This post is co-written by Greg Brockman (left) and Ilya Sutskever (right).
We’ve been working on OpenAI for the past three years. Our mission is to ensure that artificial general intelligence (AGI) — which we define as automated systems that outperform humans at most economically valuable work — benefits all of humanity. Today we announced a new legal structure for OpenAI, called OpenAI LP, to better pursue this mission — in particular to raise more capital as we attempt to build safe AGI and distribute its benefits.
In this post, we’d like to help others understand how we think about this mission.
Why now?
The founding vision of the field of AI was “… to proceed on the basis of the conjecture that every aspect of learning or any other feature of intelligence can in principle be so precisely described that a machine can be made to simulate it”, and to eventually build a machine that thinks — that is, an AGI. But over the past 60 years, progress stalled multiple times and people started thinking of AI as a field that wouldn’t deliver.
Since 2012, deep learning has generated sustained progress in many domains using a small simple set of tools, which have the following properties:
- Generality: deep learning tools are simple, yet they apply to many domains, such as vision, speech recognition, speech synthesis, text synthesis, image synthesis, translation, robotics, and game playing.

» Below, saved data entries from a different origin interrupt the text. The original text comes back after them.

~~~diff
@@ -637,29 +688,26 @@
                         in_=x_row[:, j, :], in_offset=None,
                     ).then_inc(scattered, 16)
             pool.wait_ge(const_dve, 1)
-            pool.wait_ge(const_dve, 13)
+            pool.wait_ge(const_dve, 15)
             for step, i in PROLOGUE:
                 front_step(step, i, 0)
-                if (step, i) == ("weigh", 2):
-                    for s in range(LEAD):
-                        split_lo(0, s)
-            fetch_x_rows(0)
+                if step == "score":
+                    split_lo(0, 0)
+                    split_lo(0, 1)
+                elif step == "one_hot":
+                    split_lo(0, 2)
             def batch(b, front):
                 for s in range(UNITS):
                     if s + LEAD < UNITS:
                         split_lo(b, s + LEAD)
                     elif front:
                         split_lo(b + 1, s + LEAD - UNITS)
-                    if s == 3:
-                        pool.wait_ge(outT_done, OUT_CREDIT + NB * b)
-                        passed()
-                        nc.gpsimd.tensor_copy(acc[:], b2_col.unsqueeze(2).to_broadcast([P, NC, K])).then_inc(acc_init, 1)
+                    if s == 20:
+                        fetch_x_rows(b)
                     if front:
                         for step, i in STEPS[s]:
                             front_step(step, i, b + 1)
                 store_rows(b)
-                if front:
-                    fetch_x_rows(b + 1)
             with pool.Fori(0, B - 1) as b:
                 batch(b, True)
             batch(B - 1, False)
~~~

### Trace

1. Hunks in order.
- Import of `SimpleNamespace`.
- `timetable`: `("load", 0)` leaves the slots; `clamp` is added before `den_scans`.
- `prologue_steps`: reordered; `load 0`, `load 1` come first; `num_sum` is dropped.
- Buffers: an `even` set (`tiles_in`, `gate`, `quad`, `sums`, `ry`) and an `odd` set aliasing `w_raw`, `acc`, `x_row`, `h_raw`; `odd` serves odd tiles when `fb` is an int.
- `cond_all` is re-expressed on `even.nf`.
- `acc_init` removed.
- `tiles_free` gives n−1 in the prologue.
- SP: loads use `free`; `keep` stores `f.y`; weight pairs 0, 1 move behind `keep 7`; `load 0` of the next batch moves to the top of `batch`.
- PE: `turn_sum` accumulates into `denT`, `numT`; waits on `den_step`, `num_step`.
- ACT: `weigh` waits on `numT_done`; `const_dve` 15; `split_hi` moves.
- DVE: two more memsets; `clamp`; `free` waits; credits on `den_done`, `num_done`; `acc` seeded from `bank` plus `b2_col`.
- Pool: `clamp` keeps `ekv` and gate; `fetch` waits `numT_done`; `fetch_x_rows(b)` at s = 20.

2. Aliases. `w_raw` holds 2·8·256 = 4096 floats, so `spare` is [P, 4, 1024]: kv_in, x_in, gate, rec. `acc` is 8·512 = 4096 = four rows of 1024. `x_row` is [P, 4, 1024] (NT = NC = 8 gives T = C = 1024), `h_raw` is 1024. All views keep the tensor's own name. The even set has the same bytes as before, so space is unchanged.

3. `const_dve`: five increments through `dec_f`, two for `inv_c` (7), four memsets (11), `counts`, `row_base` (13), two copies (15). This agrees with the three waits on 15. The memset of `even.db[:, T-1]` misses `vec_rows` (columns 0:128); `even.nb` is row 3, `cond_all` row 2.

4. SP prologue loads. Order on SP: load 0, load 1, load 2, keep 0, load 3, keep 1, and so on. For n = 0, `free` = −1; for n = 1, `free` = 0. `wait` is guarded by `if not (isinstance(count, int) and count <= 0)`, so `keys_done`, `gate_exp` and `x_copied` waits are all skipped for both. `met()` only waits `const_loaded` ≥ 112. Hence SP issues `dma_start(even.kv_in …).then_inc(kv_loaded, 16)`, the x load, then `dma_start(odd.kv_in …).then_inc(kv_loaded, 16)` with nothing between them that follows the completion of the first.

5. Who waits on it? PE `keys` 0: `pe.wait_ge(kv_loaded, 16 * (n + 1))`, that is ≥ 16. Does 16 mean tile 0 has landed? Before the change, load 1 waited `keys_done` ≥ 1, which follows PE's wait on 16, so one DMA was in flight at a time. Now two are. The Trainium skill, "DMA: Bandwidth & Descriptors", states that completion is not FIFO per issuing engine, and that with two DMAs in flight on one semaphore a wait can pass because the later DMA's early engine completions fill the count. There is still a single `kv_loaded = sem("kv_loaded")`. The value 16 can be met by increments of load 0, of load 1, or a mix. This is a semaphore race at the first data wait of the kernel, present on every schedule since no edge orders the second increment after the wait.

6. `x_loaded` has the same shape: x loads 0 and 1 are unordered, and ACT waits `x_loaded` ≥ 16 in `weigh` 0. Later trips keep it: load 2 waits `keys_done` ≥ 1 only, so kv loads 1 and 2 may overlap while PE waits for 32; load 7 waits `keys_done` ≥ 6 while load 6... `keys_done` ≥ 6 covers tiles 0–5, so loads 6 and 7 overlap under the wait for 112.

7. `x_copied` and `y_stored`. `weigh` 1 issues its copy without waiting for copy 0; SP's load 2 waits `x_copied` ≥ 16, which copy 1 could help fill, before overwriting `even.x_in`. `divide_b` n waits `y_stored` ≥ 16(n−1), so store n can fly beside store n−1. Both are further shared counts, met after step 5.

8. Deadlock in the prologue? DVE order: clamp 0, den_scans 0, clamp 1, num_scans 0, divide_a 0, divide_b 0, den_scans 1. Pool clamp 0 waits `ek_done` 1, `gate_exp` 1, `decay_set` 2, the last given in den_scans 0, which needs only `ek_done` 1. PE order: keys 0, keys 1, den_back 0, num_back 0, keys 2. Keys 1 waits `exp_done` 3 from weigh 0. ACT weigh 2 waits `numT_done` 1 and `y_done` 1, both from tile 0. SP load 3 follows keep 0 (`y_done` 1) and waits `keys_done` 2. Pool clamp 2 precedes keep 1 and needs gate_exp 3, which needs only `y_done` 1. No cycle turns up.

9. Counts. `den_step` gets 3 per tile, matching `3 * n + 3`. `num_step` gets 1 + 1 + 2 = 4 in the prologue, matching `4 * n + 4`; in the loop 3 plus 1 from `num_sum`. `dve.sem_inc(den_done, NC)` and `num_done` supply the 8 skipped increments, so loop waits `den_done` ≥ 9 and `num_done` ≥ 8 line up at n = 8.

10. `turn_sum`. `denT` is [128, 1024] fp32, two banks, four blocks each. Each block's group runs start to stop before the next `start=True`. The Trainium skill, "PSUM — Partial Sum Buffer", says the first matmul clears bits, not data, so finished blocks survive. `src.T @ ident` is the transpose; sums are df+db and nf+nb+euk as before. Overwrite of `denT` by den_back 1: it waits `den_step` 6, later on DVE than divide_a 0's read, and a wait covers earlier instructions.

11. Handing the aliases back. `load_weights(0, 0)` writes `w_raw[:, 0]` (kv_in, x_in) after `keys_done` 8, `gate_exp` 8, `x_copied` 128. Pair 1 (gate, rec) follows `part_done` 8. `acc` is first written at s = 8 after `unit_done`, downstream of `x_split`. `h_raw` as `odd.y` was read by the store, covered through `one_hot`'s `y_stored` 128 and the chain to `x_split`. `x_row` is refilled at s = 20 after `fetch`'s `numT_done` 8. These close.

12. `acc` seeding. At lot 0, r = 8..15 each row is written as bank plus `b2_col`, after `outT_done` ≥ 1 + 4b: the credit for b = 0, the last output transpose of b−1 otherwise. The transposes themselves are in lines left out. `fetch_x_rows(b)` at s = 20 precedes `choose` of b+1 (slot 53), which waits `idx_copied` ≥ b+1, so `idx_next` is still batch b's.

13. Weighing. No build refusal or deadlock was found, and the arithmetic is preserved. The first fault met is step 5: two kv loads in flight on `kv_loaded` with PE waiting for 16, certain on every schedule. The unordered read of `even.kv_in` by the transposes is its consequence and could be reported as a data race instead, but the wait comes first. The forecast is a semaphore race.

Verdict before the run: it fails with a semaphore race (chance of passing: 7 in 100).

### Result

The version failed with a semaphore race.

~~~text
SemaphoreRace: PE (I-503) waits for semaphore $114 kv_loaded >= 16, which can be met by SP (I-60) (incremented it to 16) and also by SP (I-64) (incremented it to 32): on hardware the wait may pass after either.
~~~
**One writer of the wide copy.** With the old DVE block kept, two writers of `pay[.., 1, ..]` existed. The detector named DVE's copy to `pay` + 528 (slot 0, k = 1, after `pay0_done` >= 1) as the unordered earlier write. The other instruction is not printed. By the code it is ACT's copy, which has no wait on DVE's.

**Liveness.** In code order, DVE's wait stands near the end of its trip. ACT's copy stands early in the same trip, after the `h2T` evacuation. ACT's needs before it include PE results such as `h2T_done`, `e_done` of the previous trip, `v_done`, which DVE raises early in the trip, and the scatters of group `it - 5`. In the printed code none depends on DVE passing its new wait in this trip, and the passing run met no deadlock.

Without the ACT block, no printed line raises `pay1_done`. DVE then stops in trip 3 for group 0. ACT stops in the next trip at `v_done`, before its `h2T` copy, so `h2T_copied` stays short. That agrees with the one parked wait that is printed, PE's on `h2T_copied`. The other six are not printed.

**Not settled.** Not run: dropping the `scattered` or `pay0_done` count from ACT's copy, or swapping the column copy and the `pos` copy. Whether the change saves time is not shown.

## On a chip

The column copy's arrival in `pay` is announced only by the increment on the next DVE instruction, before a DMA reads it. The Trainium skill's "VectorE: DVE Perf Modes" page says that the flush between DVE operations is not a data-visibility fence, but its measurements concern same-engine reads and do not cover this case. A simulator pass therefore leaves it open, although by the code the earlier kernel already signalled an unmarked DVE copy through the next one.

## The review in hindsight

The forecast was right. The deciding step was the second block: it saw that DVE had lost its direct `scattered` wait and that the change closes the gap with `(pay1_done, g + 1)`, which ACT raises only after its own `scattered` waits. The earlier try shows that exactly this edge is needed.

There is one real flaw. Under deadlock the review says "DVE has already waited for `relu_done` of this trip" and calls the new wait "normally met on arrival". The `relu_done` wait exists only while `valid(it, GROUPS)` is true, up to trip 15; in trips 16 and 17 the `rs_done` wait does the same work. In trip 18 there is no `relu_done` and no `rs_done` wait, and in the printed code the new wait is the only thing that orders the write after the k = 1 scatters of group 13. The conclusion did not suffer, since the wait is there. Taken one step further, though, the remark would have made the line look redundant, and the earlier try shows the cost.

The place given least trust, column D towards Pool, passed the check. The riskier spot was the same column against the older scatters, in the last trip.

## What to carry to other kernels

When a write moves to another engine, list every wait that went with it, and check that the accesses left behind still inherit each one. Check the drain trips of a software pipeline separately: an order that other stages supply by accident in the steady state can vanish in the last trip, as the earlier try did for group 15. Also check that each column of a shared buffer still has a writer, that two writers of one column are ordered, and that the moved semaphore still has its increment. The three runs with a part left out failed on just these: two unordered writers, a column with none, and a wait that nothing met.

- Competence: today, the only way to get competitive results on most “AI-type problems” is through the use of deep learning techniques.
- Scalability: good old fashioned AI was able to produce exciting demos, but its techniques had difficulty scaling to harder problems. But in deep learning, more computational power and more data leads to better results. It has also proven easy (if costly) to rapidly increase the amount of compute productively used by deep learning experiments.
The rapid progress of useful deep learning systems with these properties makes us feel that it’s reasonable to start taking AGI seriously — though it’s hard to know how far away it is.
The impact of AGI
Just like a computer today, an AGI will be applicable to a wide variety of tasks — and just like computers in 1900 or the Internet in 1950, it’s hard to describe (or even predict) the kind of impact AGI will have. But to get a sense, imagine a computer system which can do the following activities with minimal human input:
- Make a scientific breakthrough at the level of the best scientists
- Productize that breakthrough and build a company, with a skill comparable to the best entrepreneurs
- Rapidly grow that company and manage it at large scale
The upside of such a computer system is enormous — for an illustrative example, an AGI following the pattern above could produce amazing healthcare applications deployed at scale. Imagine a network of AGI-powered computerized doctors that accumulates a superhuman amount of clinical experience, allowing it to produce excellent diagnoses, deeply understand the nuanced effect of various treatments in lots of conditions, and greatly reduce the human error factor of healthcare — all for very low cost and accessible to everyone.
Risks
We already live in a world with entities that surpass individual human abilities, which we call companies. If working on the right goals in the right way, companies can produce huge amounts of value and improve lives. But if not properly checked, they can also cause damage, like logging companies that cut down rain forests, cigarette companies that get children smoking, or scams like Ponzi schemes.
We think of AGI as being like a hyper-effective company, with commensurate benefits and risks. We are concerned about AGI pursuing goals misspecified by its operator, malicious humans subverting a deployed AGI, or an out-of-control economy that grows without resulting in improvements to human lives. And because it’s hard to change powerful systems — just think about how hard it’s been to add security to the Internet — once they’ve been deployed, we think it’s important to address AGI’s safety and policy risks before it is created.
OpenAI’s mission is to figure out how to get the benefits of AGI and mitigate the risks — and make sure those benefits accrue to all of humanity.
The future is uncertain, and there are many ways in which our predictions could be incorrect. But if they turn out to be right, this mission will be critical. If you’d like to work on this mission, we’re hiring!
About us
Ilya:
I’ve been working on deep learning for 16 years. It was fun to witness deep learning transform from being a marginalized subfield of AI into one the most important family of scientific advances in recent history. As deep learning was getting more powerful, I realized that AGI might become a reality on a timescale relevant to my lifetime. And given AGI’s massive upside and significant risks, I want to maximize the positive parts of this impact and minimize the negative.
Greg:
Technology causes change, both positive and negative. AGI is the most extreme kind of technology that humans will ever create, with extreme upside and downside. I work on OpenAI because making AGI go well is the most important problem I can imagine contributing towards. Today I try to spend most of my time on technical work, and also work to spark better public discourse about AGI and related topics.